4. Materials and Methods

The optimization of structures of molecules 1–18 was carried out within the DFT and MP2 methods using various basis sets in gas phase within the Gaussian 09 program (version C.01) [91]. The CCSD(T) and vibrationally averaged CCSD geometries for compounds 1–18 were obtained in the gas phase using the CFOUR program (version v2.1) [92]. Relativistic 4-component DFT geometry optimizations of molecules 1–18 were performed within the DIRAC code (release 14) [93]. The relativistic 4-component calculation of equilibrium geometry parameters was carried out using the full Dirac-Kohn-Sham Hamiltonian intrinsically covering both scalar and spin-orbit relativistic effects. In order to estimate nonrelativistic values of equilibrium bond lengths without leaving the 4-component representation, nonrelativistic 4-component Levy-Leblond approximation scheme [94] has been used. In all 4-component calculations, restricted kinetic balance (RKB) [95] has been applied.
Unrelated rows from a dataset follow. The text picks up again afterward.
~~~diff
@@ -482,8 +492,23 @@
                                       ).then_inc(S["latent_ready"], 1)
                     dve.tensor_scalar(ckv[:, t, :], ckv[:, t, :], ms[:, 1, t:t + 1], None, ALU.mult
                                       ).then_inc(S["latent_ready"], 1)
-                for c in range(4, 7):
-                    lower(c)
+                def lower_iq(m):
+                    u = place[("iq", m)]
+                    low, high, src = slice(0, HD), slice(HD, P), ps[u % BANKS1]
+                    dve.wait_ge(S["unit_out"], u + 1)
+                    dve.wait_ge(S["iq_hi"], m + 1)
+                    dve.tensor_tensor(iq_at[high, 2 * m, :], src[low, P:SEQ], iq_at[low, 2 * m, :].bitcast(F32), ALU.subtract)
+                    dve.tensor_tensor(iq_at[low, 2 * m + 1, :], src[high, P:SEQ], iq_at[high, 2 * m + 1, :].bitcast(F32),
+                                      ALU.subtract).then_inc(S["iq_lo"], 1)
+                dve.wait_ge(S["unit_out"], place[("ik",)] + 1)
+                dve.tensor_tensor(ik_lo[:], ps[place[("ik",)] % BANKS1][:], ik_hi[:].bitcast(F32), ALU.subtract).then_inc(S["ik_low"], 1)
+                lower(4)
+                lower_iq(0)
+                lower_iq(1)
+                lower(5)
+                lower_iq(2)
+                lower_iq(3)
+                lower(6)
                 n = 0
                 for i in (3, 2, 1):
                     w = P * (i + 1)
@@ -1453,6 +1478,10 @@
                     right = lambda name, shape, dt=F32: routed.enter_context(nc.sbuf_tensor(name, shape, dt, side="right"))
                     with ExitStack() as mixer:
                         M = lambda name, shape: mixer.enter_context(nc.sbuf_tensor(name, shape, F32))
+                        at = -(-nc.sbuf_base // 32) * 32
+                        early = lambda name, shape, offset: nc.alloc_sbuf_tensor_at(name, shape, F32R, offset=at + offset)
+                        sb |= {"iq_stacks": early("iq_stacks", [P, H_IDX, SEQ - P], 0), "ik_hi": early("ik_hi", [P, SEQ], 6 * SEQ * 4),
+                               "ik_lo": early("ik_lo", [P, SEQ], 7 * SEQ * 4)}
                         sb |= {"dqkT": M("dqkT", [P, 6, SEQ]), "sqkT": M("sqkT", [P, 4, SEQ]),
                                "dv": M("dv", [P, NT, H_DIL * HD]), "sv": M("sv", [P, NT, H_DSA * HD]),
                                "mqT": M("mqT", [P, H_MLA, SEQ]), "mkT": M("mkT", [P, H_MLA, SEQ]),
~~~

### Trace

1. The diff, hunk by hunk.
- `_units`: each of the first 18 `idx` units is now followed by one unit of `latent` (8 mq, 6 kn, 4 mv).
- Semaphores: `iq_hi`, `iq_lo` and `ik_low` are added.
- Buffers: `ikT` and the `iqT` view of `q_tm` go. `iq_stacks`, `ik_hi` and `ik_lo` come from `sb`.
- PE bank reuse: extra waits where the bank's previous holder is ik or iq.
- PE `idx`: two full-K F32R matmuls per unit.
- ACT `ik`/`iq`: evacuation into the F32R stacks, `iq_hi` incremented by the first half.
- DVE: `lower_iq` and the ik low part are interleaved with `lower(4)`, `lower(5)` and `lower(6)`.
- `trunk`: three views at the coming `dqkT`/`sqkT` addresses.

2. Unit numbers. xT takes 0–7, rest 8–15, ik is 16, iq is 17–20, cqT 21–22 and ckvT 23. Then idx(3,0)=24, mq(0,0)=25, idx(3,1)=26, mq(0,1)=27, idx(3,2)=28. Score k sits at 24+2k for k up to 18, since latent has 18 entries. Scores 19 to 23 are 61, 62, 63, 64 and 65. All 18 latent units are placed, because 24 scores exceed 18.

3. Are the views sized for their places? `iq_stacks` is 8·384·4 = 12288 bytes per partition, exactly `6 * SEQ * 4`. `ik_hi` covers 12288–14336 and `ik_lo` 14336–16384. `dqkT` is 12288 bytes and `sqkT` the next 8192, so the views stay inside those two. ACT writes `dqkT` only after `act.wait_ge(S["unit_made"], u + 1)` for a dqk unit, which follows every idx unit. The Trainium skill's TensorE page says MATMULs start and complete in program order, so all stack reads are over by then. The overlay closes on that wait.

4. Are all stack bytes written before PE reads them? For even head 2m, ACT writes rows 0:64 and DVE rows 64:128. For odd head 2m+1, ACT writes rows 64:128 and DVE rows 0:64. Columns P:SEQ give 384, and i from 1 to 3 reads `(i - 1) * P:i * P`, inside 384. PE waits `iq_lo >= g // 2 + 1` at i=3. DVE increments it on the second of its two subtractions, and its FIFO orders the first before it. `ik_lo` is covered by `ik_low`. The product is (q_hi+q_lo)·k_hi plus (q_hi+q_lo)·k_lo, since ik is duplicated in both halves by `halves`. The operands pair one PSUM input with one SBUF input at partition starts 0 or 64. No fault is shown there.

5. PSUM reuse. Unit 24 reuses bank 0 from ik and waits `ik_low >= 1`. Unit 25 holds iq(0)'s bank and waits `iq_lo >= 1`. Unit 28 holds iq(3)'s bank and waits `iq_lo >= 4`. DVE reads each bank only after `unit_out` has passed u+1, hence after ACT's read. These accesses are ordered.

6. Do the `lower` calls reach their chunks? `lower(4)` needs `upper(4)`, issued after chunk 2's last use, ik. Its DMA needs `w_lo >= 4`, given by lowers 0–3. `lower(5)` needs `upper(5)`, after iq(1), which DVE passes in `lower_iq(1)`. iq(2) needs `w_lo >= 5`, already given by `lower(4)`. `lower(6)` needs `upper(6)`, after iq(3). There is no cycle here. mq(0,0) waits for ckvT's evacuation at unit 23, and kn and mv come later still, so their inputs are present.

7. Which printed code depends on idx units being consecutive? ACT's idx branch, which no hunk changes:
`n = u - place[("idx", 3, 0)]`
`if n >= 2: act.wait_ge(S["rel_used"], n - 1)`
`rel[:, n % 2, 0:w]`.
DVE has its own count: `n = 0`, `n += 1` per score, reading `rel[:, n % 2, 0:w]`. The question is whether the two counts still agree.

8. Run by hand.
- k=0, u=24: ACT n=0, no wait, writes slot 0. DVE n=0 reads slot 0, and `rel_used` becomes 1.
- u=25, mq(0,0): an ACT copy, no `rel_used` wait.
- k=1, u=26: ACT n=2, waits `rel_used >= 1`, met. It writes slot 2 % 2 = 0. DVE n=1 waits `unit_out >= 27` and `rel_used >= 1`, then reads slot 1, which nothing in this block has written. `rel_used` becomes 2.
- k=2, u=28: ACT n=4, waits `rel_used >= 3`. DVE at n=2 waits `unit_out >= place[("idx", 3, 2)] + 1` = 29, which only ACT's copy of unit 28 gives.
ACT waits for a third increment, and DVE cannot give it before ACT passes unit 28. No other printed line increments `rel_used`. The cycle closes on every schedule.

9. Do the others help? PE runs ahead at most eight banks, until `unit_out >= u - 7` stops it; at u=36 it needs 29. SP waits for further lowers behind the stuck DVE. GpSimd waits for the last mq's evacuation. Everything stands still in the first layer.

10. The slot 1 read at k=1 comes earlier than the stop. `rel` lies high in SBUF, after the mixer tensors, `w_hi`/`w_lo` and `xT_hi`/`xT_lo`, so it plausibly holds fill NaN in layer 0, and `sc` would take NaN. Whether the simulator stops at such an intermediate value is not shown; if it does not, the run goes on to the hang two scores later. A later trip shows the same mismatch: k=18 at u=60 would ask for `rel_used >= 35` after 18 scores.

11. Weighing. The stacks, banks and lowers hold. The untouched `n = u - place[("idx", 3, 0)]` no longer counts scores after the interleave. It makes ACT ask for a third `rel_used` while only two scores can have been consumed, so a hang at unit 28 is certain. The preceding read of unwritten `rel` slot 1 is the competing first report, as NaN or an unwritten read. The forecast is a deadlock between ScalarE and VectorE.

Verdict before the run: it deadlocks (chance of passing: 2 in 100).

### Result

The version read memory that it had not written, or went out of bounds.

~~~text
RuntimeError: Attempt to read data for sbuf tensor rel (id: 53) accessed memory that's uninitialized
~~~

The static dipole polarizabilities were calculated using the Gaussian 09 program (version C.01). All calculations were carried out in A. E. Favorsky Irkutsk Institute of Chemistry on the facilities of the Baikal Analytical Centre (https://ckp-rf.ru/catalog/ckp/3050/, accessed on 20 July 2025).

5. Conclusions

In this paper, we have proposed new geometry-oriented pecG-n (n = 1, 2) basis sets for 4th-period p-elements, namely, Ga, Ge, As, Se, and Br. These basis sets were optimized via the property-energy consistent (PEC) algorithm directed to the minimization of the molecular energy gradient relative to the bond lengths. The presented basis sets demonstrated an outstanding performance in the geometry optimization of various molecules including Ga, Ge, As, Se, and Br elements as compared to the other popular commensurate basis sets of double- and triple-zeta quality that are frequently used for the calculation of equilibrium geometries.

The tests for new basis sets have been performed based not only on comparison of calculated equilibrium bond lengths with theoretical reference data, but also on the comparison with the values obtained in the gas phase electron diffraction experiment. The quality of equilibrium geometries obtained with the newly presented basis sets has also been tested against the other popular basis sets on the example of static dipole polarizability. The latter test, in particular, has unambiguously demonstrated that newly proposed pecG-n (n = 1, 2) basis sets provide the least geometry factor error relative to the data obtained with the reference geometry of the cc-pV5Z level. Even more so, the pecG-2 basis set used at the geometry optimization stage has provided the MAE for static dipole polarizability of only 0.02 au. This is a very encouraging result, as it speaks of the pecG-2 as the basis set that provides the equilibrium geometries of so high quality that the difference with the cc-pV5Z basis set is practically nought.